* What the task requires: Once the line containing "arithmetic is right." is found in the entries below, restate it and each following line word for word, stopping after the line containing "9. A concrete".

......

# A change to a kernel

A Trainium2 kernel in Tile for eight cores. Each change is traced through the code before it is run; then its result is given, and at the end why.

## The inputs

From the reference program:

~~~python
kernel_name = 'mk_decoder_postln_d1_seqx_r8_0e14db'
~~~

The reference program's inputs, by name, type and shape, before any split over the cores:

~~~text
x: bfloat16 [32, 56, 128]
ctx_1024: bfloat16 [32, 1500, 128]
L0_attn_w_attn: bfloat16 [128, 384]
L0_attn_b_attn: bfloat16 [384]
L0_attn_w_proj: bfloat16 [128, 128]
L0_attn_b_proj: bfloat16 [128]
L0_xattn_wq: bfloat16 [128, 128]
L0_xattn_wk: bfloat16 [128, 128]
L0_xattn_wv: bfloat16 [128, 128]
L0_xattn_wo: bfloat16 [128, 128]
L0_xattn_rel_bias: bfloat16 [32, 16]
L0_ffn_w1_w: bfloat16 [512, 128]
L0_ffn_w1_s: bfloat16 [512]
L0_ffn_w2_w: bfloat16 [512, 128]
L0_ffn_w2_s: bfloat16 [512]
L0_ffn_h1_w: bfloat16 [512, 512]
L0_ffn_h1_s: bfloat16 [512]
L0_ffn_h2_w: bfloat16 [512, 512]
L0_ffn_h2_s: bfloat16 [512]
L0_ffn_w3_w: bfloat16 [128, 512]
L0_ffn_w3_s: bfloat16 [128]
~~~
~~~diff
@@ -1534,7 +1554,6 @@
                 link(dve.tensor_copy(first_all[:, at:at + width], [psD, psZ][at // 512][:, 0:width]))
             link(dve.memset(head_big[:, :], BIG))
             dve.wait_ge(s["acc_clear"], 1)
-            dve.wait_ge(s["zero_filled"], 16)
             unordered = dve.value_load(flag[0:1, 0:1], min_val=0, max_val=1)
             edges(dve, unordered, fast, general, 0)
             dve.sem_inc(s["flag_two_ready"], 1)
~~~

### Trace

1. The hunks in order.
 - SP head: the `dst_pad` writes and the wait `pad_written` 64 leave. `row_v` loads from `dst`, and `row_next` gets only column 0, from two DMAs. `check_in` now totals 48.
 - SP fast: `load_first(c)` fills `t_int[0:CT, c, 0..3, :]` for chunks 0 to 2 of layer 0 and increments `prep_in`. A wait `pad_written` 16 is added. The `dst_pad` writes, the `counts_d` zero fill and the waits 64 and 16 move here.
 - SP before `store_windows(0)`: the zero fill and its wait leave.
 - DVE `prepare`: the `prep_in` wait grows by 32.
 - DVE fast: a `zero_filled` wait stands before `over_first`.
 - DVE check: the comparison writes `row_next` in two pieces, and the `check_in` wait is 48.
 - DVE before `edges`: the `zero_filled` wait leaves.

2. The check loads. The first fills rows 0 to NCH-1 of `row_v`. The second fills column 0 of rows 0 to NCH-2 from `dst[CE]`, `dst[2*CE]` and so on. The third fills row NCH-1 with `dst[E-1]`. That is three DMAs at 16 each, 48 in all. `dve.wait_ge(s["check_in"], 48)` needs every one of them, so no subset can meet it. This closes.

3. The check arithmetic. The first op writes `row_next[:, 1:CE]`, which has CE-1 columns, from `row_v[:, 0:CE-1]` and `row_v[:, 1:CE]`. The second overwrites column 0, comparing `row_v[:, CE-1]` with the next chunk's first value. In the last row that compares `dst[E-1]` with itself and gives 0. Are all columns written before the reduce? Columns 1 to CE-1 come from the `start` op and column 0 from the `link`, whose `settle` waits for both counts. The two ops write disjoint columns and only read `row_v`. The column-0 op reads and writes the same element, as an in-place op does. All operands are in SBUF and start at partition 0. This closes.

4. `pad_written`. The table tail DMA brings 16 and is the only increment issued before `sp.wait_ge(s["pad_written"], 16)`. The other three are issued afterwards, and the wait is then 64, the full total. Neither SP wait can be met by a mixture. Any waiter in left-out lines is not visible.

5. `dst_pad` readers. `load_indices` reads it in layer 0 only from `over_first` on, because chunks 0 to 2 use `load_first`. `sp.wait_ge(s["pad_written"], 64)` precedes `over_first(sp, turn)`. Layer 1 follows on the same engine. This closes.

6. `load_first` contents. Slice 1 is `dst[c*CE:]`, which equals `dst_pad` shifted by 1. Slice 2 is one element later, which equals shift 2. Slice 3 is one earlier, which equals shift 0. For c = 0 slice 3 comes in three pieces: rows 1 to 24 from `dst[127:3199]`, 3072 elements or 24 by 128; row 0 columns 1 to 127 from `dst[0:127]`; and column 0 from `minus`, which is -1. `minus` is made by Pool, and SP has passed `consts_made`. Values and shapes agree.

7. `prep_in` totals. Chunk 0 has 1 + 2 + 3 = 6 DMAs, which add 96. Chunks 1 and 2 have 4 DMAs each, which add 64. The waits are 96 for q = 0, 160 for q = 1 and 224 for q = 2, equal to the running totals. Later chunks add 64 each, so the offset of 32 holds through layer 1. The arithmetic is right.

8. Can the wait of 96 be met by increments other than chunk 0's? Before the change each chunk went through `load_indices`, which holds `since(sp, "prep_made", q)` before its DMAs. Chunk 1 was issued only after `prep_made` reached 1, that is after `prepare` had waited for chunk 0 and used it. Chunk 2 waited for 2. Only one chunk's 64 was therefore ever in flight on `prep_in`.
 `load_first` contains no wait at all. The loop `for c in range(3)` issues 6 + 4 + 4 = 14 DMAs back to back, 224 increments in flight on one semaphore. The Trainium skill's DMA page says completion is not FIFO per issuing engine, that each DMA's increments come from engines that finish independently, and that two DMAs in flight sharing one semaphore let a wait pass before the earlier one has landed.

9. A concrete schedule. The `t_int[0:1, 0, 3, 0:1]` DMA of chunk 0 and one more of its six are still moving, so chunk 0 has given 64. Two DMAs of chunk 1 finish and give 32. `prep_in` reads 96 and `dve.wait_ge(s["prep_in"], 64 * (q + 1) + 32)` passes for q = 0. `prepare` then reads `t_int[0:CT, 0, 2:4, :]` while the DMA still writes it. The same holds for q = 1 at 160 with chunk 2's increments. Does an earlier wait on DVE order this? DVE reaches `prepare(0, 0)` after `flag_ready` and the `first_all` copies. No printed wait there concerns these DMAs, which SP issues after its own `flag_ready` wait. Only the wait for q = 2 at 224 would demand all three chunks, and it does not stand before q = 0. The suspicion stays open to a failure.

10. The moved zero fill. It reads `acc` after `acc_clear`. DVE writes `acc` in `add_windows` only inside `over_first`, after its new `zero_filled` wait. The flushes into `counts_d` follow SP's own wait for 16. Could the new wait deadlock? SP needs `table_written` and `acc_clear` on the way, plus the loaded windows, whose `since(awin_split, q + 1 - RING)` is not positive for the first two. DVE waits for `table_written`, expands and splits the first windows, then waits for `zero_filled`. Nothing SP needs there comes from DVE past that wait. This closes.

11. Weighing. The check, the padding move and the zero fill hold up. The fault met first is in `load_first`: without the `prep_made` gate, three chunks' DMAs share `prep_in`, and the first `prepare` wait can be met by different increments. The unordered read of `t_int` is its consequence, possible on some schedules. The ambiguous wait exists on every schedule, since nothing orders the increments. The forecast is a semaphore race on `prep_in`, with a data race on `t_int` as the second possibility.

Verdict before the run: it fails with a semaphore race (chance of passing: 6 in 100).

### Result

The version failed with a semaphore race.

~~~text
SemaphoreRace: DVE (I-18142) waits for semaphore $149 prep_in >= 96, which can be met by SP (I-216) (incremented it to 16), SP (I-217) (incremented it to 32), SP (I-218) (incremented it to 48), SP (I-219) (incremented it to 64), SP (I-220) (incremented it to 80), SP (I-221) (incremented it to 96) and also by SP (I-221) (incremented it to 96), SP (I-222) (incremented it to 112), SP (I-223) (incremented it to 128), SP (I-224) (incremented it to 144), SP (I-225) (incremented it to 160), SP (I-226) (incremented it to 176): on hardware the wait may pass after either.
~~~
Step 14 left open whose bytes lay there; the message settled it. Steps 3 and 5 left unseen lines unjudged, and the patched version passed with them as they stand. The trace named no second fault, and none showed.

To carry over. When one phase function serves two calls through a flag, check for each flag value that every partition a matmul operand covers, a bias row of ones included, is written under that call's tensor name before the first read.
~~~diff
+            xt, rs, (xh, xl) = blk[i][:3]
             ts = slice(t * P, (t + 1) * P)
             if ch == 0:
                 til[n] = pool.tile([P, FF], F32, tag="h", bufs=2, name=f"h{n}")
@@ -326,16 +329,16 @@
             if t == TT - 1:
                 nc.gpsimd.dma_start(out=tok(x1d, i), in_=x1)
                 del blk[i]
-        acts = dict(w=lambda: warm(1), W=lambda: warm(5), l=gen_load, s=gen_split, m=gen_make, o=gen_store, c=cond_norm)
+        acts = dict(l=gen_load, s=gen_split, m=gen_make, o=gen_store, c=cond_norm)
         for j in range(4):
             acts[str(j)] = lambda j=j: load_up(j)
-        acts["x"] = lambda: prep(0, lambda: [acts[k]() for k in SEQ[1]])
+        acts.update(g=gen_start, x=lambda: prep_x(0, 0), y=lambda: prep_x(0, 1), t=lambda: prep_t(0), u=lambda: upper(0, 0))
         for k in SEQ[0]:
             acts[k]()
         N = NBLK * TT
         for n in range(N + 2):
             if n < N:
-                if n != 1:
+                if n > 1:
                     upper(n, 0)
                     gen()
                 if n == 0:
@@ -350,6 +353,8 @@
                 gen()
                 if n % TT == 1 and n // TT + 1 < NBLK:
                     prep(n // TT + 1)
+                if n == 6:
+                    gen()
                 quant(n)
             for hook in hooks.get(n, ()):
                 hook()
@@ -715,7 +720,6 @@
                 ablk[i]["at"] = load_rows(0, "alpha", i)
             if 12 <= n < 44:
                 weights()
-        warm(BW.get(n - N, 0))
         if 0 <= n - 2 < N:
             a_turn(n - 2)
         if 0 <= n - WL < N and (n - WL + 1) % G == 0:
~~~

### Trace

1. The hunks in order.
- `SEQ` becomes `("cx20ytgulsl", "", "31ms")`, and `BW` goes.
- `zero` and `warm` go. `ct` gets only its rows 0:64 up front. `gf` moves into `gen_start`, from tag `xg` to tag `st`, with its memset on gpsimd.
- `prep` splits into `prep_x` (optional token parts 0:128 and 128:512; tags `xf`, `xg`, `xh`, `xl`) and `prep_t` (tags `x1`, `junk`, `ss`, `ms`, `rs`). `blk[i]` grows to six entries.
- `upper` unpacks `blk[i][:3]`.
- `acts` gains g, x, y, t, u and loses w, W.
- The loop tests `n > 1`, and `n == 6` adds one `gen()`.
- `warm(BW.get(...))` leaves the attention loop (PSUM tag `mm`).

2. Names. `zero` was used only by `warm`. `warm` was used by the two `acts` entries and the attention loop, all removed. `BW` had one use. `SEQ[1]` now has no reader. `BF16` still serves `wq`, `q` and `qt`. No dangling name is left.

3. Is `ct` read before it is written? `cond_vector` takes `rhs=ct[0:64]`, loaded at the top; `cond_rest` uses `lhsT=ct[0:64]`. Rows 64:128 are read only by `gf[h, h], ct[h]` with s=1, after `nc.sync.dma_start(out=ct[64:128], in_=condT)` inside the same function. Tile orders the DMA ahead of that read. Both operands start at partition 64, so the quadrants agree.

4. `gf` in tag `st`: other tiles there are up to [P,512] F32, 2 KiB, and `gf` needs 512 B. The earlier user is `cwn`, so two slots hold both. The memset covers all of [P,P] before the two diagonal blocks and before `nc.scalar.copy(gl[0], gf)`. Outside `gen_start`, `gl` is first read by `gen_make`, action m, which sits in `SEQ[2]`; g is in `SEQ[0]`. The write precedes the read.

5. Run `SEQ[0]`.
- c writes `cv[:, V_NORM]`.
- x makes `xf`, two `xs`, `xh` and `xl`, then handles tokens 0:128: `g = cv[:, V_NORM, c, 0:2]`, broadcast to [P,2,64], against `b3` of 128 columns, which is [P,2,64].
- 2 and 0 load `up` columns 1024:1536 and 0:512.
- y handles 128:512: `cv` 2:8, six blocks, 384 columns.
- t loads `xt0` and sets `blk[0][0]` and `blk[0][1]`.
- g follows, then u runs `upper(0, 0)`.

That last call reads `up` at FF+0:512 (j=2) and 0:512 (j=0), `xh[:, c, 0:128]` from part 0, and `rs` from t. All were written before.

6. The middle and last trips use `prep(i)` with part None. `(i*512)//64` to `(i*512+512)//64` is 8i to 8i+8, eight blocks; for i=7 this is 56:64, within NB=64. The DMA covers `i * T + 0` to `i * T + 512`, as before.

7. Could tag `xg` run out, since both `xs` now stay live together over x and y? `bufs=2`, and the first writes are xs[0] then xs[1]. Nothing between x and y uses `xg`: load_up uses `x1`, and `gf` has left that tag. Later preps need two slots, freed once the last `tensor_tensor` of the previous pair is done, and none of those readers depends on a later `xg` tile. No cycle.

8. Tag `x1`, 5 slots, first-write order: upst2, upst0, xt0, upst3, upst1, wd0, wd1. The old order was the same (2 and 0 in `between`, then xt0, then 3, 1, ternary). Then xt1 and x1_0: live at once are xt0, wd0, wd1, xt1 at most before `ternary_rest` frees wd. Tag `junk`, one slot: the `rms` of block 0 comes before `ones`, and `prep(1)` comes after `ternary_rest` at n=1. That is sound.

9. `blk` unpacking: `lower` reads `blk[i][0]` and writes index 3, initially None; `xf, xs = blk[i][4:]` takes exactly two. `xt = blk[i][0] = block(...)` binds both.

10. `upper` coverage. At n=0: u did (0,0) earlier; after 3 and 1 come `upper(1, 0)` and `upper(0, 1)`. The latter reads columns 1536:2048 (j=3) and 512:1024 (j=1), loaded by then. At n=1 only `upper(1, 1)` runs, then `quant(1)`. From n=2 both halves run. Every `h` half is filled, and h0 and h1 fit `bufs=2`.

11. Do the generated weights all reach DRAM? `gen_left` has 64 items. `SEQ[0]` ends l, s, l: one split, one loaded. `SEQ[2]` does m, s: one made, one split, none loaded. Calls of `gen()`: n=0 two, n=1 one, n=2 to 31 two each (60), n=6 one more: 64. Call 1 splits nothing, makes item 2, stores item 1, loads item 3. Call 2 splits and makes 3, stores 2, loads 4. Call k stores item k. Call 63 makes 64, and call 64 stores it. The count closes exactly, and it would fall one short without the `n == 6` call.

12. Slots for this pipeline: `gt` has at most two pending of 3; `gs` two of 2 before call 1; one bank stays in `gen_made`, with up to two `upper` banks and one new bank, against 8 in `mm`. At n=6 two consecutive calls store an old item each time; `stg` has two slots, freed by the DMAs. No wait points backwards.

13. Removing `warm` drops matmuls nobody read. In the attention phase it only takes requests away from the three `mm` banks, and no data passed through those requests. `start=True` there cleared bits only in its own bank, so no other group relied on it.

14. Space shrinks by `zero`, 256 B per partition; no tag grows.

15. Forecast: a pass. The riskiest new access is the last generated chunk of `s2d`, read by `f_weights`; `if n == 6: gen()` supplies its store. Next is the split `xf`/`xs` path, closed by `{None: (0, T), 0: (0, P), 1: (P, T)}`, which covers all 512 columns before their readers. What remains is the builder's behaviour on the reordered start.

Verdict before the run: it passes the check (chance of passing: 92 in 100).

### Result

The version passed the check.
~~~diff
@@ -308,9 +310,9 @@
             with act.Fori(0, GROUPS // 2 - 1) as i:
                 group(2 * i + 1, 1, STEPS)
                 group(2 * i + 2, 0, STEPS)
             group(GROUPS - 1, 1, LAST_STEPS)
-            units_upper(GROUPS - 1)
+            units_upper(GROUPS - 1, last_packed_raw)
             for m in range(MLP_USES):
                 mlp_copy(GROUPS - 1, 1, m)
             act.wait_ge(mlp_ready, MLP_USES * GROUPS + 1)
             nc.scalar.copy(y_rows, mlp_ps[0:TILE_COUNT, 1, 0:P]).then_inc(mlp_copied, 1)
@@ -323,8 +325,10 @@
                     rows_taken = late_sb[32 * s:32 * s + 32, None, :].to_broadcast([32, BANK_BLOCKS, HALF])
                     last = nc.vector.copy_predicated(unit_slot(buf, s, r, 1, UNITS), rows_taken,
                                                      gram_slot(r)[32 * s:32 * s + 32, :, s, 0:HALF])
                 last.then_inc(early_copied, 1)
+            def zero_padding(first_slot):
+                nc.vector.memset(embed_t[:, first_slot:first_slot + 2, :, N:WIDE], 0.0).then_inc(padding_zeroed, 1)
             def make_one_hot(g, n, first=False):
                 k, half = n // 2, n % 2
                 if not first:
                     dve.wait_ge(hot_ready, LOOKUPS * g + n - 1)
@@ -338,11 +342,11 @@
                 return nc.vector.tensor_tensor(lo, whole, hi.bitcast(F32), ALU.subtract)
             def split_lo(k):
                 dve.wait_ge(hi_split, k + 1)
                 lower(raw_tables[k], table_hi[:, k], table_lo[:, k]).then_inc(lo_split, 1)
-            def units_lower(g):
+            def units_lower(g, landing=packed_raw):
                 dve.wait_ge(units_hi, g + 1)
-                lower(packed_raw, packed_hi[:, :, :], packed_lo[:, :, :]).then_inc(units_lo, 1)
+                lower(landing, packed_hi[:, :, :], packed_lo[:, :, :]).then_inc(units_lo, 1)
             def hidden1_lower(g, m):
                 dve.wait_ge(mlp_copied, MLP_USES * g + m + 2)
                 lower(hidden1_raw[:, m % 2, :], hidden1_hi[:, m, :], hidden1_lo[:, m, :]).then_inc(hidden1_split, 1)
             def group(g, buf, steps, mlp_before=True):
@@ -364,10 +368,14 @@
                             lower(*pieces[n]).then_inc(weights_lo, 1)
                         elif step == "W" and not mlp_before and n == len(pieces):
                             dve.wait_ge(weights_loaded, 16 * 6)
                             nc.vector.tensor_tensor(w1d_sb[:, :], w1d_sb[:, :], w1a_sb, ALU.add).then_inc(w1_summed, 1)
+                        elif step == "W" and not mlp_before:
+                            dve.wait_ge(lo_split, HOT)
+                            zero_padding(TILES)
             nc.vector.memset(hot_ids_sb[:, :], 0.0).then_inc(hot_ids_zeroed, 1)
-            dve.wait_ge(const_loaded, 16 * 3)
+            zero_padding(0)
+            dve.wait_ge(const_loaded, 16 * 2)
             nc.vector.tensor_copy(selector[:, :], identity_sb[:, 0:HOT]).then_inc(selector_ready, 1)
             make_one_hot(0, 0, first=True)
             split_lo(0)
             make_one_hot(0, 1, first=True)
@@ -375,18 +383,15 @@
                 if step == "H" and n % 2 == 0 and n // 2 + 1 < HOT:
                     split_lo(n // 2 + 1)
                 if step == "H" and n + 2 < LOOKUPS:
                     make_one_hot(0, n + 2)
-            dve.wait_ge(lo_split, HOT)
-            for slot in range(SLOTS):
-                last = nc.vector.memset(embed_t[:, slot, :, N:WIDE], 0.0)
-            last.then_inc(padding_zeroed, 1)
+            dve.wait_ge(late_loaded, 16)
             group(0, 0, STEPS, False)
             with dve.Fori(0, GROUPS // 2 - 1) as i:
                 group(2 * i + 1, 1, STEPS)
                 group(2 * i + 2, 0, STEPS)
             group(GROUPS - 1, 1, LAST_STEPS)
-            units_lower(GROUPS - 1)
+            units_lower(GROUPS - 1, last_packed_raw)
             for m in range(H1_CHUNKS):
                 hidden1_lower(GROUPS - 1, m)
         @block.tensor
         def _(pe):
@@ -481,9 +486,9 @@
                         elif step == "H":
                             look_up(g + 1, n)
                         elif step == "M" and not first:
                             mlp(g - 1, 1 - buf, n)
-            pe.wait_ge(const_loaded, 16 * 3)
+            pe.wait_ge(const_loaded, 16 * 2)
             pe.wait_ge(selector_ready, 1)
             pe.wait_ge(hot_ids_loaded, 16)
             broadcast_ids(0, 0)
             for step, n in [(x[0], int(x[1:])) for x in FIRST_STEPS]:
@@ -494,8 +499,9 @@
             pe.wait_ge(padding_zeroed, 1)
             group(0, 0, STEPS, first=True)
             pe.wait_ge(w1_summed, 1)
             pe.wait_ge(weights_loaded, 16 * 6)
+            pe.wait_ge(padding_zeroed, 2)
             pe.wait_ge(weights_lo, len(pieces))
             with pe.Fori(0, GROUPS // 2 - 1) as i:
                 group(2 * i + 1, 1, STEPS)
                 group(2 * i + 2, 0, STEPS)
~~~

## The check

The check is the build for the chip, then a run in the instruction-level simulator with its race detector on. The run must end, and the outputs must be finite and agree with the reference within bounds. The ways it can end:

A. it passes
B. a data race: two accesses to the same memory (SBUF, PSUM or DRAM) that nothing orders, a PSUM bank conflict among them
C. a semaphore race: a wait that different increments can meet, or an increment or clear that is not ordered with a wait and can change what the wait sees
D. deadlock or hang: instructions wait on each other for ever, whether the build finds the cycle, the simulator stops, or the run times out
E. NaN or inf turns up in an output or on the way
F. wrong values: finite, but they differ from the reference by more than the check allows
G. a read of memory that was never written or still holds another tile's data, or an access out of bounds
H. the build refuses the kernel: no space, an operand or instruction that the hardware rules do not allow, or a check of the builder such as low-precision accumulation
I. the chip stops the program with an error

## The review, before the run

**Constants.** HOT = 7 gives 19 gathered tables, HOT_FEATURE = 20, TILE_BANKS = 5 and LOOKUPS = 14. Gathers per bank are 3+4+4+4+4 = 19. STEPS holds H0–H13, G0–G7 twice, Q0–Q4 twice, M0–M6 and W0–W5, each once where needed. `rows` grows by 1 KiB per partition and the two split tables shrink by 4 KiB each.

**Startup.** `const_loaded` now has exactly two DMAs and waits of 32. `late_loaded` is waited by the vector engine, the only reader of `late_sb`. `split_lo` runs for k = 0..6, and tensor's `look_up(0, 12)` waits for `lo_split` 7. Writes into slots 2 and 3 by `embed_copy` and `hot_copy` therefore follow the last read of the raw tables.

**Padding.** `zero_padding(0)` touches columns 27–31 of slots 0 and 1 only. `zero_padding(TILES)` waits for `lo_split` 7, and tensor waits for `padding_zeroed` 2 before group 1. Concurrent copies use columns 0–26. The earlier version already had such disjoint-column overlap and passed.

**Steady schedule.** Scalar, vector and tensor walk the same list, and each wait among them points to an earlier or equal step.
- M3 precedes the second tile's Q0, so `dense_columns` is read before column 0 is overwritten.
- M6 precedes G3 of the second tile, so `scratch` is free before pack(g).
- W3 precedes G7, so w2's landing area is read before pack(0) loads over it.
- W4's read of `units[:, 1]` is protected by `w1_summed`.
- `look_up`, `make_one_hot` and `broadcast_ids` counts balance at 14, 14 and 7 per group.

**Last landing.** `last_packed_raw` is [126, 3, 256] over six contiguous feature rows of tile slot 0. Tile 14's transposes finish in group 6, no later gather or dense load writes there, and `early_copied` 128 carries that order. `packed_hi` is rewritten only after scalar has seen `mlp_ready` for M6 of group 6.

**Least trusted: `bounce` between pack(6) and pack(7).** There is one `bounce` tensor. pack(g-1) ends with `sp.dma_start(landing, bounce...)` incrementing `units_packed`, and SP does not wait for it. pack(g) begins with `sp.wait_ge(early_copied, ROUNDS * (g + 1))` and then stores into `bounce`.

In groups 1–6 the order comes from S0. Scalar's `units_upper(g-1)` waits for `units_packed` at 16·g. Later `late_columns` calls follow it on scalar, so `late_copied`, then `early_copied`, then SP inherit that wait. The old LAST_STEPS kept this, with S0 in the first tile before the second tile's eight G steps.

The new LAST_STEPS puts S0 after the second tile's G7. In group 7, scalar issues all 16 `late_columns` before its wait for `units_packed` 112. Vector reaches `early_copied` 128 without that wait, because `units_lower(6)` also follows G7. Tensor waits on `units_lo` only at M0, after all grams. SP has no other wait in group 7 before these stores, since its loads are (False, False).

......

* Completed exercise:
7. `prep_in` totals. Chunk 0 has 1 + 2 + 3 = 6 DMAs, which add 96. Chunks 1 and 2 have 4 DMAs each, which add 64. The waits are 96 for q = 0, 160 for q = 1 and 224 for q = 2, equal to the running totals. Later chunks add 64 each, so the offset of 32 holds through layer 1. The arithmetic is right.

8. Can the wait of 96 be met by increments other than chunk 0's? Before the change each chunk went through `load_indices`, which holds `since(sp, "prep_made", q)` before its DMAs. Chunk 1 was issued only after `prep_made` reached 1, that is after `prepare` had waited for chunk 0 and used it. Chunk 2 waited for 2. Only one chunk's 64 was therefore ever in flight on `prep_in`.
 `load_first` contains no wait at all. The loop `for c in range(3)` issues 6 + 4 + 4 = 14 DMAs back to back, 224 increments in flight on one semaphore. The Trainium skill's DMA page says completion is not FIFO per issuing engine, that each DMA's increments come from engines that finish independently, and that two DMAs in flight sharing one semaphore let a wait pass before the earlier one has landed.

9. A concrete schedule. The `t_int[0:1, 0, 3, 0:1]` DMA of chunk 0 and one more of its six are still moving, so chunk 0 has given 64. Two DMAs of chunk 1 finish and give 32. `prep_in` reads 96 and `dve.wait_ge(s["prep_in"], 64 * (q + 1) + 32)` passes for q = 0. `prepare` then reads `t_int[0:CT, 0, 2:4, :]` while the DMA still writes it. The same holds for q = 1 at 160 with chunk 2's increments. Does an earlier wait on DVE order this? DVE reaches `prepare(0, 0)` after `flag_ready` and the `first_all` copies. No printed wait there concerns these DMAs, which SP issues after its own `flag_ready` wait. Only the wait for q = 2 at 224 would demand all three chunks, and it does not stand before q = 0. The suspicion stays open to a failure.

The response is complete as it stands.